Text as Images: Can Multimodal Large Language Models Follow Printed Instructions in Pixels?

Xiujun Li,Yujie Lu,Zhe Gan,Jianfeng Gao,William Yang Wang,Yejin Choi
2024-06-11
Abstract:Recent multimodal large language models (MLLMs) have shown promising instruction following capabilities on vision-language tasks. In this work, we introduce VISUAL MODALITY INSTRUCTION (VIM), and investigate how well multimodal models can understand textual instructions provided in pixels, despite not being explicitly trained on such data during pretraining or fine-tuning. We adapt VIM to eight benchmarks, including OKVQA, MM-Vet, MathVista, MMMU, and probe diverse MLLMs in both the text-modality instruction (TEM) setting and VIM setting. Notably, we observe a significant performance disparity between the original TEM and VIM settings for open-source MLLMs, indicating that open-source MLLMs face greater challenges when text instruction is presented solely in image form. To address this issue, we train v-MLLM, a generalizable model that is capable to conduct robust instruction following in both text-modality and visual-modality instructions.

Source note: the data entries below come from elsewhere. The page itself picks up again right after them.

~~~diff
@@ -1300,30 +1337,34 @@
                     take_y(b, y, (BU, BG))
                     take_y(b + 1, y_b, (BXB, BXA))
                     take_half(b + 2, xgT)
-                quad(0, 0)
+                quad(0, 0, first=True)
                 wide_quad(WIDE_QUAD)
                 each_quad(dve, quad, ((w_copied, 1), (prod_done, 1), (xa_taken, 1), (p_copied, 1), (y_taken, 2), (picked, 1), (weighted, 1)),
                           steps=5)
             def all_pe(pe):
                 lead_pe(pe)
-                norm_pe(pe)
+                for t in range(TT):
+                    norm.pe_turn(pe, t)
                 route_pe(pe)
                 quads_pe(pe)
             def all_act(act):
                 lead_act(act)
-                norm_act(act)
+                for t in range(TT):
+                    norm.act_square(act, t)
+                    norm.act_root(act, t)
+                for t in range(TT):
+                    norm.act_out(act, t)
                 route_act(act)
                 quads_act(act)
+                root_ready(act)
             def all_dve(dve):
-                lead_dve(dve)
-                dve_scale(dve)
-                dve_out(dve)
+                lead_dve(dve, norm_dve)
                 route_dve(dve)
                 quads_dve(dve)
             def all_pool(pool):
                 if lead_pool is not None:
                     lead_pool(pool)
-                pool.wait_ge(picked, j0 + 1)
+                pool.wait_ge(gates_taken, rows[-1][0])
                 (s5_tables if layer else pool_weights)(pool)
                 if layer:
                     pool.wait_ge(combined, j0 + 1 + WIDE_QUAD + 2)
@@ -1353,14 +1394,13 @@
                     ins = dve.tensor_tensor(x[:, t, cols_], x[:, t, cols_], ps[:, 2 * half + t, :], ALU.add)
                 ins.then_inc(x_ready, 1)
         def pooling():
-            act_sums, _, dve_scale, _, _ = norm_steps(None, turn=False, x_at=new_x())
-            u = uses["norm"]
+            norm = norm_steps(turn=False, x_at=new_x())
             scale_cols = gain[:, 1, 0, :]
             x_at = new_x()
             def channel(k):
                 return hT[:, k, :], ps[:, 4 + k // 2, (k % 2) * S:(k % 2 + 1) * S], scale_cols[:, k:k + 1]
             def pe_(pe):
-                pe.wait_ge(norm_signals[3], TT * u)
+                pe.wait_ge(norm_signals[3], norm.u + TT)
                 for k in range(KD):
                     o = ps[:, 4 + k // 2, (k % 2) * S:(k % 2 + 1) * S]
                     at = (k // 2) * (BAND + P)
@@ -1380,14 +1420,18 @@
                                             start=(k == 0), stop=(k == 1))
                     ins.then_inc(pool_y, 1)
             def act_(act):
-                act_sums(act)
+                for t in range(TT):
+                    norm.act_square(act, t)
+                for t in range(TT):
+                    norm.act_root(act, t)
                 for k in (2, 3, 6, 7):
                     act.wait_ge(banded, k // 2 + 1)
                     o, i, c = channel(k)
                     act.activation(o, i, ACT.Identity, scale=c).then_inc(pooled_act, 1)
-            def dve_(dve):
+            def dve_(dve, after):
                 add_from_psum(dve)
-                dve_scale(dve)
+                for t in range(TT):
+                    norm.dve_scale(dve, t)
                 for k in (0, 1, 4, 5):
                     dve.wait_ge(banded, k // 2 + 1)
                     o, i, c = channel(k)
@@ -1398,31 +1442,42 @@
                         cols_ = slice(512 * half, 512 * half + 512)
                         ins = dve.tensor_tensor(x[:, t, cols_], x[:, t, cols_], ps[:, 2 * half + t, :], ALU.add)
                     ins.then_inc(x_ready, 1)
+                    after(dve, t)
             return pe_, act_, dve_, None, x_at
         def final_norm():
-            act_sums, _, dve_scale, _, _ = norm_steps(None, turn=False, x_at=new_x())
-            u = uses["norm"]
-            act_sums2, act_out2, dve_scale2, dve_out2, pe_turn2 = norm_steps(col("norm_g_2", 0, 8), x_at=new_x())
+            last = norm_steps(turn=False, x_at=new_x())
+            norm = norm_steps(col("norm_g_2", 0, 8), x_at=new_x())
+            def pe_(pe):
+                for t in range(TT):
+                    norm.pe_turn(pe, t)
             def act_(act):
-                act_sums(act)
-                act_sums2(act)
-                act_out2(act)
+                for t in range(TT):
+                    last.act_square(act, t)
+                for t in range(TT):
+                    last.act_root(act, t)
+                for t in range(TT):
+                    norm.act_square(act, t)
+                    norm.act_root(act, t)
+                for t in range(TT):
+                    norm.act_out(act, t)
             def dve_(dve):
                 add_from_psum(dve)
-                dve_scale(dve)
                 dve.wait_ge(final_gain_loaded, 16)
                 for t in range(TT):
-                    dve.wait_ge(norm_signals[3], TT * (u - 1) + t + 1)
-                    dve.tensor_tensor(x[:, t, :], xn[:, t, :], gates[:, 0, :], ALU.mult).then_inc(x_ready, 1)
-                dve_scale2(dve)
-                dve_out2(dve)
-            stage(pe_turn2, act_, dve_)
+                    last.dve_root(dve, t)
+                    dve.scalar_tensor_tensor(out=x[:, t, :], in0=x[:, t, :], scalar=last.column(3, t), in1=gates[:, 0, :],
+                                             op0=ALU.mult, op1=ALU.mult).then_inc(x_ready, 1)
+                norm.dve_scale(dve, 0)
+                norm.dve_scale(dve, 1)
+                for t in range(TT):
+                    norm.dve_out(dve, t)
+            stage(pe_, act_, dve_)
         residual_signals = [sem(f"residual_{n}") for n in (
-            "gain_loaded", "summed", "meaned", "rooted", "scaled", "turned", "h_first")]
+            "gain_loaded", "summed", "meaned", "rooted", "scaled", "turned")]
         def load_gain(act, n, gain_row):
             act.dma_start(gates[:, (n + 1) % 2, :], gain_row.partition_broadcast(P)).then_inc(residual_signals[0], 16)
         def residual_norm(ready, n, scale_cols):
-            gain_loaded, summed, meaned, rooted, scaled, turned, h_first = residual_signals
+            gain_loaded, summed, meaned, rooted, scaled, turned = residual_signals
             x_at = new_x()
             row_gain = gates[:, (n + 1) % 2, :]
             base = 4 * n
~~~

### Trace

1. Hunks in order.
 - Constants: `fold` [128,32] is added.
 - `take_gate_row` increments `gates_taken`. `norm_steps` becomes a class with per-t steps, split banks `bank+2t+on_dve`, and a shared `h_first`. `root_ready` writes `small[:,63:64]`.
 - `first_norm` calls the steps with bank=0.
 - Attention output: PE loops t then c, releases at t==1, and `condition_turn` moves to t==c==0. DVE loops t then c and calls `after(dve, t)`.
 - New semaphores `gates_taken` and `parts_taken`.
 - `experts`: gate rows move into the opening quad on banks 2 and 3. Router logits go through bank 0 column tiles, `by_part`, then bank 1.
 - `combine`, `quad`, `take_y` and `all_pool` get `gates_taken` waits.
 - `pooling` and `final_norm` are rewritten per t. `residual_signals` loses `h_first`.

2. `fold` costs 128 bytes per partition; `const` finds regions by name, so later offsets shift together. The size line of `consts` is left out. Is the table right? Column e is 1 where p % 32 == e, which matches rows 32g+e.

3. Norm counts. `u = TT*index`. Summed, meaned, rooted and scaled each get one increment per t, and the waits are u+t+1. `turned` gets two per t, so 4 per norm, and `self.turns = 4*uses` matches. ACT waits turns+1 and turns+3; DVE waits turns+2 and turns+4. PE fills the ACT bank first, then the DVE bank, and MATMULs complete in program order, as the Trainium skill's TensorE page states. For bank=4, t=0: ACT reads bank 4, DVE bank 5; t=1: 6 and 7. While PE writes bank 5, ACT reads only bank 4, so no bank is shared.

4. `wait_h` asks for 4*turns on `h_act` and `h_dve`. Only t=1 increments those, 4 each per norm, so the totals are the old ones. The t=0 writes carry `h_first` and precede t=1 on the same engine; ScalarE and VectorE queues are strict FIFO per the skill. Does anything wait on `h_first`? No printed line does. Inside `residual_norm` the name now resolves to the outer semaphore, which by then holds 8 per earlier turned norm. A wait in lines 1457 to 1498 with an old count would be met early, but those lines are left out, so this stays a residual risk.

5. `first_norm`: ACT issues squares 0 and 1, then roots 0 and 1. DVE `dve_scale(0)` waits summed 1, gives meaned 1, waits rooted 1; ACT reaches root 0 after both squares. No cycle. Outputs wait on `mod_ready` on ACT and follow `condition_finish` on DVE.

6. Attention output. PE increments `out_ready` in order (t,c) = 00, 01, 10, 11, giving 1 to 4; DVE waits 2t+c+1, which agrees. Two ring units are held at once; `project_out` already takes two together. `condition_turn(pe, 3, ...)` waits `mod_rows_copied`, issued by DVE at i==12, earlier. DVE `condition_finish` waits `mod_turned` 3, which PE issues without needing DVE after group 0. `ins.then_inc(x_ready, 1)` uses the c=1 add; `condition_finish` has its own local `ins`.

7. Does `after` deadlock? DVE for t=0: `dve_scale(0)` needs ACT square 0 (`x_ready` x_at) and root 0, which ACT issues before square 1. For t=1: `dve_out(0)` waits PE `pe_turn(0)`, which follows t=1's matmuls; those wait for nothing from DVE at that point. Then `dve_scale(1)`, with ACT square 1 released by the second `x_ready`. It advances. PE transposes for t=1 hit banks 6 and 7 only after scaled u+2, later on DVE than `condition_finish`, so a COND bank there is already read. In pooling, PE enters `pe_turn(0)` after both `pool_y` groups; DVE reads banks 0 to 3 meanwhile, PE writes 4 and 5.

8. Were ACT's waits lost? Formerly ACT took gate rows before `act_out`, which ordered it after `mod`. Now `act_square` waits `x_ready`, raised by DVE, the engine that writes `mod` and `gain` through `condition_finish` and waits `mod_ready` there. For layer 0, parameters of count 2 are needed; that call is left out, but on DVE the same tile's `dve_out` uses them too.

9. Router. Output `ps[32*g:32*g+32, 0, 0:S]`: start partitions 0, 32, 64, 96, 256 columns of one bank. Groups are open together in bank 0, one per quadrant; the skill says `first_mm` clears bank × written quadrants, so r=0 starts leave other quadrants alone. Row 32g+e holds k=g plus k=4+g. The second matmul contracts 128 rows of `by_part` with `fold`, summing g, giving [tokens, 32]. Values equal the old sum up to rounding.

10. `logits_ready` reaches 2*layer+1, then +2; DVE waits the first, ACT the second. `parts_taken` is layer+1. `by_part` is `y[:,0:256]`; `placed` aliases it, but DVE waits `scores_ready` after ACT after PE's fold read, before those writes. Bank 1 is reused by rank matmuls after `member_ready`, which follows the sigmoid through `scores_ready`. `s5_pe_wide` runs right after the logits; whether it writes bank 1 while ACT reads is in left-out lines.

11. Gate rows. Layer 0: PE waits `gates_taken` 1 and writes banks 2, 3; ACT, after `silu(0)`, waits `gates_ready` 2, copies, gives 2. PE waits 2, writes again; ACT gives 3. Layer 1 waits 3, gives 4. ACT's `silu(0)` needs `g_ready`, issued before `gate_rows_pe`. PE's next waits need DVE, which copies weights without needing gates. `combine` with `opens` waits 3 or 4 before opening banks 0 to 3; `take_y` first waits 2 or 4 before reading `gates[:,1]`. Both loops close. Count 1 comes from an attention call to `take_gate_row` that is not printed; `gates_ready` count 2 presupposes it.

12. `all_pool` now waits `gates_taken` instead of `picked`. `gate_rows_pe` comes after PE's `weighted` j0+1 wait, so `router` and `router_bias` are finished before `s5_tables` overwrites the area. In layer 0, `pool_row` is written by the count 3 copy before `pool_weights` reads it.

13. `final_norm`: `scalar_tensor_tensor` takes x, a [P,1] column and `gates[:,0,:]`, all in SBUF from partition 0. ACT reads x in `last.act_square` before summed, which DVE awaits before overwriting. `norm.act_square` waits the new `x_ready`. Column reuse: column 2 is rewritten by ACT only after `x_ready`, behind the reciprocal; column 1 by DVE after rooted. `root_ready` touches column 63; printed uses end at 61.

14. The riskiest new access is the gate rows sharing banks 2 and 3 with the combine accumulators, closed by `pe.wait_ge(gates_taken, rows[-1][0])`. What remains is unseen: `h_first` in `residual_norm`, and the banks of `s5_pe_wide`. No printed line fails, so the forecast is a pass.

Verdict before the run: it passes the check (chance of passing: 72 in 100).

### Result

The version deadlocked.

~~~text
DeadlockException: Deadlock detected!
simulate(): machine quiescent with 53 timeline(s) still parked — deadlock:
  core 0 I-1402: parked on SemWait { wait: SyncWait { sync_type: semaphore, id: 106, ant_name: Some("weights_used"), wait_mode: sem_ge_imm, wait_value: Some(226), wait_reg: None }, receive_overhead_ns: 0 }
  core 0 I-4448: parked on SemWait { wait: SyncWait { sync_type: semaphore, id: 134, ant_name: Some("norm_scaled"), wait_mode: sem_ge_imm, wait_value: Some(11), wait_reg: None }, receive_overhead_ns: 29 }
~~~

Computer Vision and Pattern Recognition,Artificial Intelligence,Computation and Language
What problem does this paper attempt to address?
The problem that this paper attempts to solve is to evaluate the capabilities of Multimodal Large Language Models (MLLMs) when processing Visual Modality Instructions (VIM). Specifically, the authors introduce a new setting - Visual Modality Instruction (VIM), in which text instructions are embedded in images rather than provided to the model in plain text form. In this way, researchers hope to explore whether existing MLLMs can understand and follow such text instructions embedded in images, especially without special training. The main contributions of the paper include: 1. **Proposing VIM**: A challenging setting for testing the performance of MLLMs under visual modality instructions. 2. **Adapting to multiple benchmarks**: Applying VIM to multiple existing benchmark tests, revealing significant performance differences between open - source MLLMs in Text Modality Instruction (TEM) and Visual Modality Instruction (VIM) settings. 3. **Training V - MLLM**: Developing a new model, V - MLLM, which shows strong instruction - following capabilities under both text modality and visual modality instructions. Through these efforts, researchers not only point out the deficiencies of existing open - source MLLMs in processing visual modality instructions but also provide a solution, that is, enhancing the model's performance in this regard through specific training methods. This provides important references and directions for future research and applications.